It was the early days of the epidemic. In 2013, Sheryl Hirsh’s 23-year-old daughter Melissa Rae Koppel died of a heroin overdose — one of 194 people claimed by the drug in Cuyahoga County that year. Since sharing her story with Cleveland Magazine [“Good Girl Gone,” October 2014], Hirsh has turned from grief to advocacy, raising around $10,000 for educational outreach and organizing an annual substance misuse series as part of Case Western Reserve University’s Siegal Lifelong Learning Program. Before the series kicks off Sept. 14, Hirsh discusses the importance of using your voice to advocate for those we’ve lost and those still struggling with addiction.
It was when everything sort of broke, so you didn’t see it every day in the news until after Melissa died.
Telling my story was really helpful in putting all the pieces and parts together. It gave me a sense of how and when and where Melissa had gone from painkillers to being clean to doing really well to sort of falling down the drain. The biggest part of not wanting to tell people came from being worried and scared of people changing in their minds about who Melissa was as a human being.
I wish now that there would have been someone like me who had these educational programs so that I would have known before what was going on.
I thought, I need to save other people from this grief. I wanted them to know the signs to look for. This is not what you think it is. This is not a bunch of kids at a party shooting up and then sort of being out of it. This is: “I’m taking this in order to get through my day.” I realized it was attorneys and doctors and police officers and people in the public taking this.
So when people say to me, “Why use Narcan? Why save these people? They’re only going to go back and use it again,” I say, “Because you can save them 10 times, and maybe the 10th time, they’ll become president of the United States.” You just don’t know what they’re going to do with their lives and how they’re going to give back. // as told to James Bigley II
Speak Now
Opening up about stories of addiction and survival isn’t easy, but it’s worth it. “By sharing your story even one time, it could easily save 10 lives or more,” says Sheryl Hirsh. She offers three ways to find your voice and use it for change.

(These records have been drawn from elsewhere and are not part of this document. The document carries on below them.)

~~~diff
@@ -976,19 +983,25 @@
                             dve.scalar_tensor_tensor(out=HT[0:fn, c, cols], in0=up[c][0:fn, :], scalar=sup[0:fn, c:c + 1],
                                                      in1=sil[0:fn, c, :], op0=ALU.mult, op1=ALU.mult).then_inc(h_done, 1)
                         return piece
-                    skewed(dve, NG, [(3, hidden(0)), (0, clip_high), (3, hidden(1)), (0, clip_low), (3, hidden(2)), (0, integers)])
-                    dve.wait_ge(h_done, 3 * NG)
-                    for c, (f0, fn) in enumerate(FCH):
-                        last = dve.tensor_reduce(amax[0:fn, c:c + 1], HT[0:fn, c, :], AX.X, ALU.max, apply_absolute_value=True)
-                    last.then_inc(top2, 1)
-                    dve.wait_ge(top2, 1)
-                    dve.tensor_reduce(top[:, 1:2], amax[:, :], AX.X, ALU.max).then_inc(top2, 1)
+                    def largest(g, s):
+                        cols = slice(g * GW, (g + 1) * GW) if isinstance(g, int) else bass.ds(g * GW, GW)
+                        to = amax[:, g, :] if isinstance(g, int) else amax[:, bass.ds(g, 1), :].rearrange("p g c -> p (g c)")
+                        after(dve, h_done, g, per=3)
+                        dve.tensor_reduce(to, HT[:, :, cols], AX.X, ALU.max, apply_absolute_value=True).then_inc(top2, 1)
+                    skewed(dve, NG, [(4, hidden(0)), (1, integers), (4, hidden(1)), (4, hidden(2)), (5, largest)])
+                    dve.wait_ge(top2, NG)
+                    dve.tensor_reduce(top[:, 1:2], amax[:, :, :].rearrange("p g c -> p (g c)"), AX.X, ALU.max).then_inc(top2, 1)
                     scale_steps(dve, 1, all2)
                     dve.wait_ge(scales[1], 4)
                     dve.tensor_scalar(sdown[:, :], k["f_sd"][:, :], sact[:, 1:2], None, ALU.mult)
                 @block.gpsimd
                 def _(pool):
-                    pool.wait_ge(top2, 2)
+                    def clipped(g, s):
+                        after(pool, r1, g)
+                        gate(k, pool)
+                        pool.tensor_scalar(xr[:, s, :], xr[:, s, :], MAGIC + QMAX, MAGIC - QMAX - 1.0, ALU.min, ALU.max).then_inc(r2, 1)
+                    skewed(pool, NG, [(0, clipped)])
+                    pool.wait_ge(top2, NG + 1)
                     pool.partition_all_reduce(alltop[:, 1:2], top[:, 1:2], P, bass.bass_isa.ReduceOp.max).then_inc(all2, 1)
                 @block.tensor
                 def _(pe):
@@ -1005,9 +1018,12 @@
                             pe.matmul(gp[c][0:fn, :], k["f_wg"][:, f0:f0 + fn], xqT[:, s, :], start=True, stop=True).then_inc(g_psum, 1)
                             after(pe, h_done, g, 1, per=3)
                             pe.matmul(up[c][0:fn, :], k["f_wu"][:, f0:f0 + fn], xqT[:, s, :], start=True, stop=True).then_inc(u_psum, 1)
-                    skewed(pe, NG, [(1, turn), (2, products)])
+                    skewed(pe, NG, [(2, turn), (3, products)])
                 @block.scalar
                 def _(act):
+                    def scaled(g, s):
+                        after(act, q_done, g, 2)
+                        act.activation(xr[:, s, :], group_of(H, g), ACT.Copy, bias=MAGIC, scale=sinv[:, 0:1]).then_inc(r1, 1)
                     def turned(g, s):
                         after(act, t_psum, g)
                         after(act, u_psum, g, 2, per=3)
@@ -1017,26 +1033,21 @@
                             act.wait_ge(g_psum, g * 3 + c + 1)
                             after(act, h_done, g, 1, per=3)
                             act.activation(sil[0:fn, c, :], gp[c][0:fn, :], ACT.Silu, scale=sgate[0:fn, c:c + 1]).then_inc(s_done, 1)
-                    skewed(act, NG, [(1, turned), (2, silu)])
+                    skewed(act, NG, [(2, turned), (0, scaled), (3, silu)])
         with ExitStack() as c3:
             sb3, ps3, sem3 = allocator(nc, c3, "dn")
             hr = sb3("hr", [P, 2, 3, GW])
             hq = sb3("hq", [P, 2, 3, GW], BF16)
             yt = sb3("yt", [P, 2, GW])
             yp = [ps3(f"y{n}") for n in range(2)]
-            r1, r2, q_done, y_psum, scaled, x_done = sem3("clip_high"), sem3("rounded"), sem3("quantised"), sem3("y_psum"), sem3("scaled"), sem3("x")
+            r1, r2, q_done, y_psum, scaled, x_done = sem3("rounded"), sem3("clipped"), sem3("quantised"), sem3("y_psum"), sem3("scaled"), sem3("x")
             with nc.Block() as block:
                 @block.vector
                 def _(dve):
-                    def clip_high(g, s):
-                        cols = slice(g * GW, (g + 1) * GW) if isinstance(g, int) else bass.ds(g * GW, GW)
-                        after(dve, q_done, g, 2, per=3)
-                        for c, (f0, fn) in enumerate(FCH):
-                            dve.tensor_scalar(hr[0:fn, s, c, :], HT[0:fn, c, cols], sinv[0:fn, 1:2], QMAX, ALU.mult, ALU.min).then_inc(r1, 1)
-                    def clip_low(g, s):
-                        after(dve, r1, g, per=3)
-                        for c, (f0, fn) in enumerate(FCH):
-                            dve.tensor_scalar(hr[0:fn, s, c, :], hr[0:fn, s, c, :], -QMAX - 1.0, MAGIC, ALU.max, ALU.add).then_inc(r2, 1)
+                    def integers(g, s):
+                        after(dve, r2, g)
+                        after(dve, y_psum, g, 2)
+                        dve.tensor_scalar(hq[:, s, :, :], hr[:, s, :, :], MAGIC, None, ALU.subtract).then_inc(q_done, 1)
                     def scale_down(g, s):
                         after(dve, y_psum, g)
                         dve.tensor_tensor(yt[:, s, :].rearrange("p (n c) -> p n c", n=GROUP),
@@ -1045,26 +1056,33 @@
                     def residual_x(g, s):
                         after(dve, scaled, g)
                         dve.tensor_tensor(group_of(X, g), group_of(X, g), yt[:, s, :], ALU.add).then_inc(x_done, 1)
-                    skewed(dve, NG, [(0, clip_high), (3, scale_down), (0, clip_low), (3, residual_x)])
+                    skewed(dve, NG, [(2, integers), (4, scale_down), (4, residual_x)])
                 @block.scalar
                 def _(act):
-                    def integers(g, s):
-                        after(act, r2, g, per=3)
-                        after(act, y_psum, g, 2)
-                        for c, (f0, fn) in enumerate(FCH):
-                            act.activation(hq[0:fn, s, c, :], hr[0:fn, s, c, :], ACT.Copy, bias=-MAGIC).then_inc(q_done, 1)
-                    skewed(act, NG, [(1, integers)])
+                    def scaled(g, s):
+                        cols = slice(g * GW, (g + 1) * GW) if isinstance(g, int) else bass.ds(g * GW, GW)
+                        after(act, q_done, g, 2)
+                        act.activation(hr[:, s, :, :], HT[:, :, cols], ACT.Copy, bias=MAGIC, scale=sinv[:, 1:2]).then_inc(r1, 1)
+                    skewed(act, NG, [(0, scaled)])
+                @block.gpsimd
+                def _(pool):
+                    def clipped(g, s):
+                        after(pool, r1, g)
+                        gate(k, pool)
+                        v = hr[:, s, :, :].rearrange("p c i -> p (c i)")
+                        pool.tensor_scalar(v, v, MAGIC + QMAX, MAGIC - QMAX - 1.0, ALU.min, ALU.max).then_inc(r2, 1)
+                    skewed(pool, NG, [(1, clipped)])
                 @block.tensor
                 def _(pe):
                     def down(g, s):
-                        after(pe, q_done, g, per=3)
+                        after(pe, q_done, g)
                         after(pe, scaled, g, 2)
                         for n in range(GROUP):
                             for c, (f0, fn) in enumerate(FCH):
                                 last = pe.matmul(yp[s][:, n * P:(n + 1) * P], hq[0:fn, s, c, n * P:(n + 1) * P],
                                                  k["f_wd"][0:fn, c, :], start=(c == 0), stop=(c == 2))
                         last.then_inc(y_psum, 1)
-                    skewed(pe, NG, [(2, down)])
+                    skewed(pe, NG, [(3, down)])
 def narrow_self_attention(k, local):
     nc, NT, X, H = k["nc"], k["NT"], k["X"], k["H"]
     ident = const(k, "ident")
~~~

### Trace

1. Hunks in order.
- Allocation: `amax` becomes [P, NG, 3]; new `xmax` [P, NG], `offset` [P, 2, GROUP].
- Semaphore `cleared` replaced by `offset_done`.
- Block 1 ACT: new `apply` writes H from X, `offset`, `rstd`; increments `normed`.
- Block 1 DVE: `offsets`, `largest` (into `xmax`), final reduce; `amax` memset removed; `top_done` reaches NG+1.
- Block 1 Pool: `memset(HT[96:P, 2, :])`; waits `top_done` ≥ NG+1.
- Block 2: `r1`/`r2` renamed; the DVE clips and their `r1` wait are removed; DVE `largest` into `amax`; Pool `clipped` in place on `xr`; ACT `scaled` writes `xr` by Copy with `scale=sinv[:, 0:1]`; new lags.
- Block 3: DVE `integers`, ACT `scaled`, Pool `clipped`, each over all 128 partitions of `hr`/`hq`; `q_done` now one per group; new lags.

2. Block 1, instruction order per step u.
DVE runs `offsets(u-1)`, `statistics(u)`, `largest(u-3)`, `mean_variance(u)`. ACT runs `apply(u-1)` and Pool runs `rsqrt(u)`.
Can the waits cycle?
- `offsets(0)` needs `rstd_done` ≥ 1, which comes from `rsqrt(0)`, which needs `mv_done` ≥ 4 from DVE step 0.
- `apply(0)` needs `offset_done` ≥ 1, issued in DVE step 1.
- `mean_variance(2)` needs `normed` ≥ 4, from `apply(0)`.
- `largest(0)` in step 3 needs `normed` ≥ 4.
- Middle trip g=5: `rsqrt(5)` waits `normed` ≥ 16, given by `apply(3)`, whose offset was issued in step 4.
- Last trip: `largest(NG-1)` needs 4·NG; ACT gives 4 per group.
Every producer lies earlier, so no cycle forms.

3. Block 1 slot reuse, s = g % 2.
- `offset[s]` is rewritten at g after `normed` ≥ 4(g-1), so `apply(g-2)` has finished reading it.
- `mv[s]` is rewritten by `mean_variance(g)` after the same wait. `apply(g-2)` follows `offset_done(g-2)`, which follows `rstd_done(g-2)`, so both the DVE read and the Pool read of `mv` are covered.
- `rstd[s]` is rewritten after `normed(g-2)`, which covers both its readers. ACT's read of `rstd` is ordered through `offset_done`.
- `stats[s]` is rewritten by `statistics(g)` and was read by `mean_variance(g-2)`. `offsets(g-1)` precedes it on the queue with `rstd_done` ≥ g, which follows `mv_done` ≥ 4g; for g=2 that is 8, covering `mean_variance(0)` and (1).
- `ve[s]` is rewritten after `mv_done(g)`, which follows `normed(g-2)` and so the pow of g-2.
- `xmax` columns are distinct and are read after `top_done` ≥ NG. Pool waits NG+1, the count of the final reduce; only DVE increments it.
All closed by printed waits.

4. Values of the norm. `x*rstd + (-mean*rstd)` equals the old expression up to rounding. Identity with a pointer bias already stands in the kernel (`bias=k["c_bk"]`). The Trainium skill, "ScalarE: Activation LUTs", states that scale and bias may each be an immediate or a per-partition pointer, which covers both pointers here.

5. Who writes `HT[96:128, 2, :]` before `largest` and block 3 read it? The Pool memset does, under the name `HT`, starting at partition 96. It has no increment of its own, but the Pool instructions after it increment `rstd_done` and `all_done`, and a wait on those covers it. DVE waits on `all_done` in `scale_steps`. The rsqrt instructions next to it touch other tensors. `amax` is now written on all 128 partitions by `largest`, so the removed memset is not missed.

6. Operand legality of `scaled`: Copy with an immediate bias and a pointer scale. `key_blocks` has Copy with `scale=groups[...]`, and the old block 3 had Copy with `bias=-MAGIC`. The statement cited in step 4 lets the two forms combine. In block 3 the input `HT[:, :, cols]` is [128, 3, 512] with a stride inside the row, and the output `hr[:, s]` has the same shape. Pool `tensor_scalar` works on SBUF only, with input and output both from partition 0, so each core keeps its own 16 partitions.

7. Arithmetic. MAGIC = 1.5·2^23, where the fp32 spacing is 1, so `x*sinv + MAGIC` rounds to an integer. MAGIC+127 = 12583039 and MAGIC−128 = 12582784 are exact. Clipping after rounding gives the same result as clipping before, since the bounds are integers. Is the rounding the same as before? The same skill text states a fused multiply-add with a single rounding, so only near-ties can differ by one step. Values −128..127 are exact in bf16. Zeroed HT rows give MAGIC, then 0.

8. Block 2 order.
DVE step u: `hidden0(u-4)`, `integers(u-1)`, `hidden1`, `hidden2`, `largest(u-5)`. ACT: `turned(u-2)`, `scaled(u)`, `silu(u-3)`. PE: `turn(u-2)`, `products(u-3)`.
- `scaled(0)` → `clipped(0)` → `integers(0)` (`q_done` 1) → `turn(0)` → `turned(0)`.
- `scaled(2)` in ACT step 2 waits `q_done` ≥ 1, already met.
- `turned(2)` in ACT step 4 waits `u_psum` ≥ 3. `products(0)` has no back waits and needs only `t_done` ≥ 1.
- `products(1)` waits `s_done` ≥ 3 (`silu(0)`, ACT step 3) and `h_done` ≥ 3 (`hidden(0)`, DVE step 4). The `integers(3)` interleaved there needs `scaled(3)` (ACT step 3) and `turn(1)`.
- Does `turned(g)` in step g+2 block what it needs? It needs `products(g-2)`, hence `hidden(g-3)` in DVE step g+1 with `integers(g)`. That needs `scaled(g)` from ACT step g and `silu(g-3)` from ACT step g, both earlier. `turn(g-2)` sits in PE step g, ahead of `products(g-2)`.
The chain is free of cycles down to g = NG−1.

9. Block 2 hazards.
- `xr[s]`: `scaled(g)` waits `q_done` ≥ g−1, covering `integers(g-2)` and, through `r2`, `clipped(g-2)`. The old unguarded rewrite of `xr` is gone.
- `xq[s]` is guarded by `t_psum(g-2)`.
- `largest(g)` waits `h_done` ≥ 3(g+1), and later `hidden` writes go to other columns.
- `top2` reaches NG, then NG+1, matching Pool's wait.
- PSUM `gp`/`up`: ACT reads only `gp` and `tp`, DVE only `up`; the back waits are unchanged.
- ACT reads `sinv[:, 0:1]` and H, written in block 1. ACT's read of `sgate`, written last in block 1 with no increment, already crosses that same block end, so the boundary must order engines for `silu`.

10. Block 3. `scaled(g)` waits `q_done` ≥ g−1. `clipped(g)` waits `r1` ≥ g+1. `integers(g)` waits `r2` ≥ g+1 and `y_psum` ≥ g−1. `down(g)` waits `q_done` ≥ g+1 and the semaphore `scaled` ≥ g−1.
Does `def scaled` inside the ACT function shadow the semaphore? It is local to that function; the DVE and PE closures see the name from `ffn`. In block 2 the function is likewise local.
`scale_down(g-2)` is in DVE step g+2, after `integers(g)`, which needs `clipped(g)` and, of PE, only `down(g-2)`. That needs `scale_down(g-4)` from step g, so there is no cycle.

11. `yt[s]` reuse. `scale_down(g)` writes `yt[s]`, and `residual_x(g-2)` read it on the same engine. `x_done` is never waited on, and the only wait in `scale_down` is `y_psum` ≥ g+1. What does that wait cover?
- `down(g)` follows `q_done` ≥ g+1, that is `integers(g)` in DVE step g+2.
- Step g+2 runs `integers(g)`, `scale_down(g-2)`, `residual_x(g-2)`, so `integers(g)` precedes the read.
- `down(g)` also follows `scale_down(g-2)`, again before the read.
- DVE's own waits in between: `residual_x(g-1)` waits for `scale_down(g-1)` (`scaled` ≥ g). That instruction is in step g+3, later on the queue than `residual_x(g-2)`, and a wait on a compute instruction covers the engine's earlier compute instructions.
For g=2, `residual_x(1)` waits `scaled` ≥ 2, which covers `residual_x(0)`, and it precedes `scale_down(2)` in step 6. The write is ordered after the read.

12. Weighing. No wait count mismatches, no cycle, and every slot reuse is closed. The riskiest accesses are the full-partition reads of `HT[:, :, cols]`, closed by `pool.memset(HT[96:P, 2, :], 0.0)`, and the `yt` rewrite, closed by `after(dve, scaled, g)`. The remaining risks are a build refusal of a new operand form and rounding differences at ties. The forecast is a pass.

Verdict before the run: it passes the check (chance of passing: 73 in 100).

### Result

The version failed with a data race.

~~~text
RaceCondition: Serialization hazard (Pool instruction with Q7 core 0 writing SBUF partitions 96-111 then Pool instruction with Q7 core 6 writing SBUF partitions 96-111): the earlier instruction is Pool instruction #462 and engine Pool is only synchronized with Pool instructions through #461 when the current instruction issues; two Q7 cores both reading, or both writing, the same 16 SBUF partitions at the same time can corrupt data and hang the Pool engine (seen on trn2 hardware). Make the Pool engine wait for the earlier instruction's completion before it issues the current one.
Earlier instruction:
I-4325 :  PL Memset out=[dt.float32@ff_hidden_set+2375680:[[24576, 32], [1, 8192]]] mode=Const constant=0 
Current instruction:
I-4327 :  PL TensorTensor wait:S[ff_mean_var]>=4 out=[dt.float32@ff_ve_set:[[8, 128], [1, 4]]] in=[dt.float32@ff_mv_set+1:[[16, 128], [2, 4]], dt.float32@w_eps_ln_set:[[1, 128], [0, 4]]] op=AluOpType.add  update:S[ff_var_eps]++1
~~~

Start small. Make a list of the people in your inner circle, then meet each one individually for an intimate conversation. “It doesn’t have to be on a grand scale,” she says. “You don’t have to change history. You just have to be who you are and speak from your heart, and you’re going to change somebody’s life.”
Stay positive. “When somebody dies, part of the grief process is figuring out how to change your relationship with that person,” says Hirsh. She suggests doing what feels right to you and surrounding yourself with people who care. “There is no way I could be where I am today if my glass was ever half-empty.”
Gear up. Attend local community opioid task force meetings to join other conversations and arm yourself with knowledge. “The impact you have on people is amazing and the impact those people have on you is an unbelievable feeling.”